I was horribly wrong in my earlier post when I wrote that there aren't any pending military justice cert petitions at the Supremes. When I wrote that there were two and now there are three (not counting Salvador Diaz's petition for rehearing).
The case of Pena v. United States, No. 06-1340, will go to conference on Friday, 10 May. CAAF's opinion rejects an argument that mandatory supervised release impermissibly increases an accused's sentence.
A second pending case is Washington v. United States, No. 06-10628. Washington is an IFP filing, but not pro se.
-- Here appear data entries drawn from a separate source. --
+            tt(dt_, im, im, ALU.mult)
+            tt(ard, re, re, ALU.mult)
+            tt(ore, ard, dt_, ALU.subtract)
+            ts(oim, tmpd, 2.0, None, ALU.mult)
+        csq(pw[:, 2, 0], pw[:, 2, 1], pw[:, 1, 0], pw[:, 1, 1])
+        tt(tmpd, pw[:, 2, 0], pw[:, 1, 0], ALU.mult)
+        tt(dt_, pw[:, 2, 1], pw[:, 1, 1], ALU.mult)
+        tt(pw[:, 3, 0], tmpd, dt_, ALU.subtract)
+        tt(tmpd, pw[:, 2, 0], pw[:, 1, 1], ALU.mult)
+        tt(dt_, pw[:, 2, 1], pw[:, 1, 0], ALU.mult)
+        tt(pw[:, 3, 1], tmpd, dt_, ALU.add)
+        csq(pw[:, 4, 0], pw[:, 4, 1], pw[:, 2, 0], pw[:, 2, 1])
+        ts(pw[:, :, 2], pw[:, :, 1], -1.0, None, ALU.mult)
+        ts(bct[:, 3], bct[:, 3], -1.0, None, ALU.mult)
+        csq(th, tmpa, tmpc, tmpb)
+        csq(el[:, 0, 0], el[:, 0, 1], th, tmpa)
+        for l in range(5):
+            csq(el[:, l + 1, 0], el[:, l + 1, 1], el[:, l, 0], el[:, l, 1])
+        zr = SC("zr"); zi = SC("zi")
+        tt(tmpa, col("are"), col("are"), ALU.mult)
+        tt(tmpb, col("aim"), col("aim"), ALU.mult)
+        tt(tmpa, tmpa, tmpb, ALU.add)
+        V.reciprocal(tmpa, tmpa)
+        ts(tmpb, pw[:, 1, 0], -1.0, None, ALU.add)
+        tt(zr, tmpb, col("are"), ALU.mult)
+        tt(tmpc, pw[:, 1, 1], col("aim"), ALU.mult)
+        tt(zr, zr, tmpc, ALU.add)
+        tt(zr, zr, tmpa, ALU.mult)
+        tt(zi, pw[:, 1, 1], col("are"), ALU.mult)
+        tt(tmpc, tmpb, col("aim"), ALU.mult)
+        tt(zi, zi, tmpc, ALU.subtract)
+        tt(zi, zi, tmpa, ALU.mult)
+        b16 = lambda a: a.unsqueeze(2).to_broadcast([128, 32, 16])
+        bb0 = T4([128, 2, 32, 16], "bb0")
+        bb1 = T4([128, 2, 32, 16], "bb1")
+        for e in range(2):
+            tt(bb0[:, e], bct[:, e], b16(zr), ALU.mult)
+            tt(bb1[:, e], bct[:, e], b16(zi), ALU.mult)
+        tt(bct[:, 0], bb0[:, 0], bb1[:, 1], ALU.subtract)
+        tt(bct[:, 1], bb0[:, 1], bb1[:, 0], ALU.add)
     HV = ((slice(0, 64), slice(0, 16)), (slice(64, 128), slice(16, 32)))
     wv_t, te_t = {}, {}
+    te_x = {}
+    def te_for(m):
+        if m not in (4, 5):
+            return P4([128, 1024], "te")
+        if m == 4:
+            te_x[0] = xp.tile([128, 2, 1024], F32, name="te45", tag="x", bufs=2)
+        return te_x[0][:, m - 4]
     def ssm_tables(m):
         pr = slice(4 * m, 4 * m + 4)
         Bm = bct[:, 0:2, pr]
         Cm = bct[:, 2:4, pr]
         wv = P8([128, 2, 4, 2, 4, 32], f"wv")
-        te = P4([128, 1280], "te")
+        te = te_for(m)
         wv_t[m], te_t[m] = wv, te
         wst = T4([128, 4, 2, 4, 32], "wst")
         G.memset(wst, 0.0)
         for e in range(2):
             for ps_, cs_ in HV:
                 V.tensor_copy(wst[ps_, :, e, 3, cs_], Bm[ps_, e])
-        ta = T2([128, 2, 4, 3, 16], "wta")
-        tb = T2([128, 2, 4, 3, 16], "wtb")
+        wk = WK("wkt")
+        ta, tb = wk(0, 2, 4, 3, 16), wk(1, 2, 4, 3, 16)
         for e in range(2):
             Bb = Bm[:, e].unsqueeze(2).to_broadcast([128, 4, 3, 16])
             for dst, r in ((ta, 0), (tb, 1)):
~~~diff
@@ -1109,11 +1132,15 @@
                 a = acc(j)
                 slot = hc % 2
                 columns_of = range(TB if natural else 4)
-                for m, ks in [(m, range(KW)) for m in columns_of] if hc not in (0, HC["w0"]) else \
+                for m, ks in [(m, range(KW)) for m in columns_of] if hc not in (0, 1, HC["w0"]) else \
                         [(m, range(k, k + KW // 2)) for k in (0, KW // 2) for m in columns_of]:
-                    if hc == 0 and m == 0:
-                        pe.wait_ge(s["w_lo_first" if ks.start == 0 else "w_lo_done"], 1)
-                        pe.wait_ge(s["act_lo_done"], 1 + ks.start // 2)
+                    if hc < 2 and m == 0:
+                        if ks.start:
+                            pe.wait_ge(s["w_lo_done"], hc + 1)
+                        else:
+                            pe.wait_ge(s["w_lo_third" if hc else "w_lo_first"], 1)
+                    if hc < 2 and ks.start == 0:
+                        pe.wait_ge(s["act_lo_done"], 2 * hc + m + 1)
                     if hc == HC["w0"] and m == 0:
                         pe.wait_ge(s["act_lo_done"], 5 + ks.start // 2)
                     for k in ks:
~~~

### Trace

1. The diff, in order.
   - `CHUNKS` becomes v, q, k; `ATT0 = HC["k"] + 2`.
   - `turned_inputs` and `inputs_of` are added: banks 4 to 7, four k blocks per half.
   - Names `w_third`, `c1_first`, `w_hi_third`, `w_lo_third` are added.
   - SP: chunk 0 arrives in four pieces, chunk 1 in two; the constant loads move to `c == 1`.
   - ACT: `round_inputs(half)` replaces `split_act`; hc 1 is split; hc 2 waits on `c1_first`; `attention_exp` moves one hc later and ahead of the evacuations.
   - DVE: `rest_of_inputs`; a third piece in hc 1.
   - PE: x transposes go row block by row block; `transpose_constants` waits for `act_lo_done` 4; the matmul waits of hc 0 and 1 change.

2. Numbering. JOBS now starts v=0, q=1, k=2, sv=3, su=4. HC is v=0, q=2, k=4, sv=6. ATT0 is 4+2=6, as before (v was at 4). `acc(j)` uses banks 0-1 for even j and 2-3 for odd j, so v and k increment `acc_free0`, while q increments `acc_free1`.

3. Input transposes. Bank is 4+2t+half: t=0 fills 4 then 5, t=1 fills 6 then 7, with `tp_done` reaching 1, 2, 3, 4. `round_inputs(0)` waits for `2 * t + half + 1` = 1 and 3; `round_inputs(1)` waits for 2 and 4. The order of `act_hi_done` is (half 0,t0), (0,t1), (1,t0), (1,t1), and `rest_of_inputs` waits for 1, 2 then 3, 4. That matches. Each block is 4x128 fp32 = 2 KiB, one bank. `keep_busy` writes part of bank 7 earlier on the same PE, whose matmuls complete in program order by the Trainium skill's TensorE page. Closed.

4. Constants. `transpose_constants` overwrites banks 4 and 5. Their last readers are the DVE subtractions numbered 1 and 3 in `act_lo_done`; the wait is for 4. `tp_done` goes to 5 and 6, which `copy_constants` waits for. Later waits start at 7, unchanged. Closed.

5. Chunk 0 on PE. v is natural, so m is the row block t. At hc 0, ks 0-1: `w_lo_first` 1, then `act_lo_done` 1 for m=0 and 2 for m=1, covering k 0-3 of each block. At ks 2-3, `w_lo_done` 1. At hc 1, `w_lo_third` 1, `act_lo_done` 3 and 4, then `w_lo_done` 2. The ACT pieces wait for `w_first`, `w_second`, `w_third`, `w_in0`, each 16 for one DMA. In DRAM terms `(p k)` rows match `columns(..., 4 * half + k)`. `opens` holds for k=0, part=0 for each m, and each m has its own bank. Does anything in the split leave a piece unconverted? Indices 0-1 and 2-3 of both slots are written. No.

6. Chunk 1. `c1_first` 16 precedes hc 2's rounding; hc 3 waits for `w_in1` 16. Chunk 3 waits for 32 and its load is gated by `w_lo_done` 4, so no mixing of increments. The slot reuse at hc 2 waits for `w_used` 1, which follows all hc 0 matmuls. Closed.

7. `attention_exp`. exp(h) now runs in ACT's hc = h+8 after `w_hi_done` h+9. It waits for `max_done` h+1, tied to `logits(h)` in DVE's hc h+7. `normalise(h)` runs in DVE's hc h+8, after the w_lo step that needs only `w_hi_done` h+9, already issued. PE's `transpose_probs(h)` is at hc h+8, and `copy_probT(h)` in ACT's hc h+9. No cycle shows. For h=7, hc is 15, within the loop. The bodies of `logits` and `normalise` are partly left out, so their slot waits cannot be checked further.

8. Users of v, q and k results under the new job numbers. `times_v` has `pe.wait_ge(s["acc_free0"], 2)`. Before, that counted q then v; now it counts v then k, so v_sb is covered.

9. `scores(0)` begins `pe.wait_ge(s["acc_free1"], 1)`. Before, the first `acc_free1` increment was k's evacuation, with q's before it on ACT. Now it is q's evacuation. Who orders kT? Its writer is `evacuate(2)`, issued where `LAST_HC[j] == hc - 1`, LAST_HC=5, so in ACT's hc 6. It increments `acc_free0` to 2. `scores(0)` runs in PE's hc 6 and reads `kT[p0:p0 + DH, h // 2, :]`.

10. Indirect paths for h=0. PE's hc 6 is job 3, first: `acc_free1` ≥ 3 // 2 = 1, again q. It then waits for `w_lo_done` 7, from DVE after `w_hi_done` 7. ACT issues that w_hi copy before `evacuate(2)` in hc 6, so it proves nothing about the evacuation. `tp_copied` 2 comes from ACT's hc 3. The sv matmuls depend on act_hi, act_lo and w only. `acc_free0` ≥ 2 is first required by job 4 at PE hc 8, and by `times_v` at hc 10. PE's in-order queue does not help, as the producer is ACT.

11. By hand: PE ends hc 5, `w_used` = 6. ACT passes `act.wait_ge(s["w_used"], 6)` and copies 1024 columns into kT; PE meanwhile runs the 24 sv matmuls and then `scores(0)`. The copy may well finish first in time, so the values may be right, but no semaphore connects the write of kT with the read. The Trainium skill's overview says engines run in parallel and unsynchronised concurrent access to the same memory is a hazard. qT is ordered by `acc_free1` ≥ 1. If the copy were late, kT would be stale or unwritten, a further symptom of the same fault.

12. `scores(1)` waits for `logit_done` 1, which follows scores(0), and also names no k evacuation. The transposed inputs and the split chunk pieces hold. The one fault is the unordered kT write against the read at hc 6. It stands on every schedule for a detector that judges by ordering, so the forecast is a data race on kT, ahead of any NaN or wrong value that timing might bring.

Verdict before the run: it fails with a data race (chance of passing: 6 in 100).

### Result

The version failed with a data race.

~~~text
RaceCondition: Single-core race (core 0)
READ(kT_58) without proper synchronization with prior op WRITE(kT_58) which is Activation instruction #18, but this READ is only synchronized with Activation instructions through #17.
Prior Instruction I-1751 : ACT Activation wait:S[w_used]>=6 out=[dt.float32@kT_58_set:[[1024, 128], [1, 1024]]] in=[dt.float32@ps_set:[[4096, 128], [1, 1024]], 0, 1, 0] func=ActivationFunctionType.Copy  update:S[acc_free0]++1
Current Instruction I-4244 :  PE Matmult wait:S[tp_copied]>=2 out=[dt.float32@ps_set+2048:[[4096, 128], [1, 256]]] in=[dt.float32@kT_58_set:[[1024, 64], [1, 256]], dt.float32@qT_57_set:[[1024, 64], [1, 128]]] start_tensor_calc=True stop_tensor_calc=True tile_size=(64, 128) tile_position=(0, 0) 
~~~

Washington is represented by an attorney from the Widener University School of Law's Veterans Assistance Program. But Washington seeks cert to review CAAF's denial of a writ appeal, see Washington v. United States, __ M.J. ___, No. Misc. No. 07-8006/AF (C.A.A.F. Jan. 23, 2007) (summary disposition), reconsideration denied, __ M.J. ___ (Feb. 22, 2007) -- which doesn't fall within the Supremes' statutory cert jurisdiction over CAAF. See 28 U.S.C. § 1259. Washington is scheduled to be denied at the 10 May conference.
The final case is brand new: Perez v. United States, No. 06-10998. Perez is an IFP pro se filing which means -- you guessed it; it's an Army case. (See my previous rant on the subject of Army DAD not filing a cert petition since 18 November 2002 here.) Hey, Army Lurker! Are you still lurking out there? If so, could you let us know whether Army DAD has a policy regarding the filing of cert petitions and, if so, what it is? Perez was granted by CAAF and summarily affirmed -- which CAAF usually does when the approved confinement is extremely long but there is no grant-worthy issue in the case. See United States v. Perez, __ M.J. ___, No. 06-0594/AR (C.A.A.F. Feb. 1, 2007) (summary disposition). The SG's response is due by 1 June 2007, though he will likely waive response well before then.
1 comment:
Nothing looks too cert-worthy there. Yet another year stranded on the Island of Misfit Toys.